Das Mesnevi, direkt aus dem Persischen ins Deutsche übersetzt von der Übersetzergemeinschaft Bernhard Meyer, Kaveh und Jilla Dalir Azar, ist im Buchmarkt erhältlich:

Moulana Galal ad-Din Rumi: „Das Matnavi“
Edition Shershir, Dr.
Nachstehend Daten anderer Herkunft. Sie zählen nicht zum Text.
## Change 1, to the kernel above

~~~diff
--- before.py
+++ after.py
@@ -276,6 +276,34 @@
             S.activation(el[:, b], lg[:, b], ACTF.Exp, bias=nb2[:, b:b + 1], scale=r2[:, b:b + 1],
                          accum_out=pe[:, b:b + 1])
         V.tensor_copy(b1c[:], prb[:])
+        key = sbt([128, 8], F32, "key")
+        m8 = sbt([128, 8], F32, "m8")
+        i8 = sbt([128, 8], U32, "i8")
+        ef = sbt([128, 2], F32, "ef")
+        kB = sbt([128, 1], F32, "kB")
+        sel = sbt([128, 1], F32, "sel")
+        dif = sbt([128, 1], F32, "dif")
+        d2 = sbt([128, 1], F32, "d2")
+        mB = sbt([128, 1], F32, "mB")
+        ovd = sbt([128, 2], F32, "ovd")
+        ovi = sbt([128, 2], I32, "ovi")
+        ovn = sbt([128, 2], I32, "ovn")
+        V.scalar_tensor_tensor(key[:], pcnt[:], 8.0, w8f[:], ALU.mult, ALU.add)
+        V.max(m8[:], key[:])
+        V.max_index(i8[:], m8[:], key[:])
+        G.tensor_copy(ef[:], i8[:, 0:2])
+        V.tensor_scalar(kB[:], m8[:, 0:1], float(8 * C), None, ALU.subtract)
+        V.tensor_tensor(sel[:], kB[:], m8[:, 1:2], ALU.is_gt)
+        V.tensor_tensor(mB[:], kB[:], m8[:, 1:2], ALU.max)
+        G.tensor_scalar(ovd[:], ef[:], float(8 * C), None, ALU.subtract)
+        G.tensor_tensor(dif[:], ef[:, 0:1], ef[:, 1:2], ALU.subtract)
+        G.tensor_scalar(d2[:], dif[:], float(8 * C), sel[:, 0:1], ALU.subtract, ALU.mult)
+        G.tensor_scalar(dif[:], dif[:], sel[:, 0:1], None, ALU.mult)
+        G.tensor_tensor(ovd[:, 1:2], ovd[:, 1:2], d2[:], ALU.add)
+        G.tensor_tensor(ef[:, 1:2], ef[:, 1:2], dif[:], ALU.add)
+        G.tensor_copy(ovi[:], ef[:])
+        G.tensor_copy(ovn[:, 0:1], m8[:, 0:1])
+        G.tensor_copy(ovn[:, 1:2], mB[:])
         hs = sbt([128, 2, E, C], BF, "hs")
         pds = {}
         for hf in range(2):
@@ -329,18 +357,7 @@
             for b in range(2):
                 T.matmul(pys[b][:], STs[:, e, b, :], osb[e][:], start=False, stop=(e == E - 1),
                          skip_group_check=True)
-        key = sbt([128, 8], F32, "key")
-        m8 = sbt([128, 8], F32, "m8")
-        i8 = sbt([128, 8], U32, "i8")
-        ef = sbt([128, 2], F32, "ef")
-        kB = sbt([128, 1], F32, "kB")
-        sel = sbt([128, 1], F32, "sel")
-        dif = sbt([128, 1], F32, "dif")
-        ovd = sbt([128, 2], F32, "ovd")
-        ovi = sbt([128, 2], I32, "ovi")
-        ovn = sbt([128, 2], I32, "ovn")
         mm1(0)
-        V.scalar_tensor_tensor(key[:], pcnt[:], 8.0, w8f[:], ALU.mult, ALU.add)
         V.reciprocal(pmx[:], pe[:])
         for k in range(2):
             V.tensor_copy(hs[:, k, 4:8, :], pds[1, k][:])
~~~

Peter Finckh, www.shershir.ch 
ISBN 3-9802992-6-0

Zitate zu aus dem Fihi ma Fihi

Rumis Reden, welche im Buch „Fihi ma fihi“ gesammelt sind, belegen die Aktualität seiner Aussagen auch für die heutige Zeit.

Dieses Werk Rumis ist erhältlich beim Diedrichs Verlag (Diedrichs Gelbe Reihe) mit dem Titel VON ALLEM UND VOM EINEN.
Die Übersetzung ist von Annemarie Schimmel.

Wir empfehlen dieses Buch als ein Muss in jeder Hausbibliothek von humanistisch und spirituell denkenden Menschen sowie für philosophische Studien und in der Arbeit des interreligiösen Dialogs.

 

Wir klären zurzeit ab, ob wir einige Zitate daraus veröffentlichen dürfen.